In all honesty, it’s one of the only occasions I can honestly say it felt like a song wrote itself. It happened very quickly and very early on. If I could establish some kind of payment scheme to ensure that that could happen at least once a month, I’d be absolutely fucking delighted. Ninety-nine percent of the time, for me, composing is like solving a puzzle. I read this interview with, i think, Larry David’s wife. She was saying that Larry’s just a fucking nightmare when he’s writing because he has loads of ideas and gets really depressed until the moment he finally works out how to tie up the end of each episode, and then he’s absolutely ecstatic. Bouncing off the walls. I really relate to that. I guess it’s a different kind of pressure now, not being part of an ensemble and having to conjure things more laboriously. I do miss the process of being part of a composing ensemble. Me and Gamb do ‘jam’ a fair bit though. It’s still great fun.

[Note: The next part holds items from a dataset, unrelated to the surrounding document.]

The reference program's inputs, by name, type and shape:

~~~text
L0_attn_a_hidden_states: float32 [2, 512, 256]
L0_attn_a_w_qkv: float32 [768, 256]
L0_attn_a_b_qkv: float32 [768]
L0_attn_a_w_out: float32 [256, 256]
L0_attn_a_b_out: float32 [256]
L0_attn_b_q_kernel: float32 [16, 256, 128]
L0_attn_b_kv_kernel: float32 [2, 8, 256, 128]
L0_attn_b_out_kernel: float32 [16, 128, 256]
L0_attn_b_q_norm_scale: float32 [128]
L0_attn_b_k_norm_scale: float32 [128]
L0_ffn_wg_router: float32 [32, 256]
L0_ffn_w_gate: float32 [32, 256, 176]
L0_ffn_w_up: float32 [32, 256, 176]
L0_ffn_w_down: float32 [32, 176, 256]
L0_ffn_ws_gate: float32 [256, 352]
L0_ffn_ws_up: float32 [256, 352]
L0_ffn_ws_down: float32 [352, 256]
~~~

How much do you have written? Are there plans for a full-length?
There’s about 20 songs floating about in differing levels of completion. We’ll hopefully do another EP before the album.
How have you adjusted to the realities of no longer being in your own band as a ‘day job’? Do you intend for British Theatre to become a full-time concern?
British Theatre is very much full time. All day every day is spent writing for it. I’m writing with Steve Durose too, that’ll be much more guitar based thing. But yeah, British Theatre is a different kind of ‘job’. I mean I’m no longer venturing across town every day to rehearse/argue in a freezing shit hole of a practice space. I’m sitting in my studio with my mate drinking loads of tea and stroking a cat. In terms of day jobs, I’m lucky enough to be Biffy’s live guitarist but that doesn’t require a whole lot of homework. I feel kinda like a cheerleader, or like Bez, or like I’m at a rock disco and it’s Biffy night every night. It’s ace. I’m totally cool with being the hired gun – they’re fucking telepathic, god love ‘em.
This is slightly tangential, but I understand you’ve been involved in the Tim Smith benefit albums. Do you have any news on his condition?
In all honesty I haven’t seen him yet. I’m angry with myself about that and I’ll be rectifying it in the coming months. I send him music and messages from time to time. He’s in my thoughts several times a day because, well, anyone who knows him will tell you what a wonderful man he is. I can only go on what my friends who have seen him tell me – “He is still so beautiful”. An amazing man. I’m so lucky to know him and to have even HEARD his music. Not even nearly enough people have.
Finally, can you recommend something we might not have heard before?
I heard this record in a pub in Didsbury and really liked it – Mare by Julian Lynch. Not heard that before. My friend Ben pointed me towards this lovely record by Happy Particles called Under Sleeping Waves that’s quite twee and tinkly but I love it, especially after a heavy day. The new O’Brother record is good if you like the heavier stuff. Oh and i saw a.P.A.t.T supporting Secret Chiefs 3 and they absolutely bent me. I love it when sometimes you go see a band and walk out going, ‘What kind of band WAS that?!’.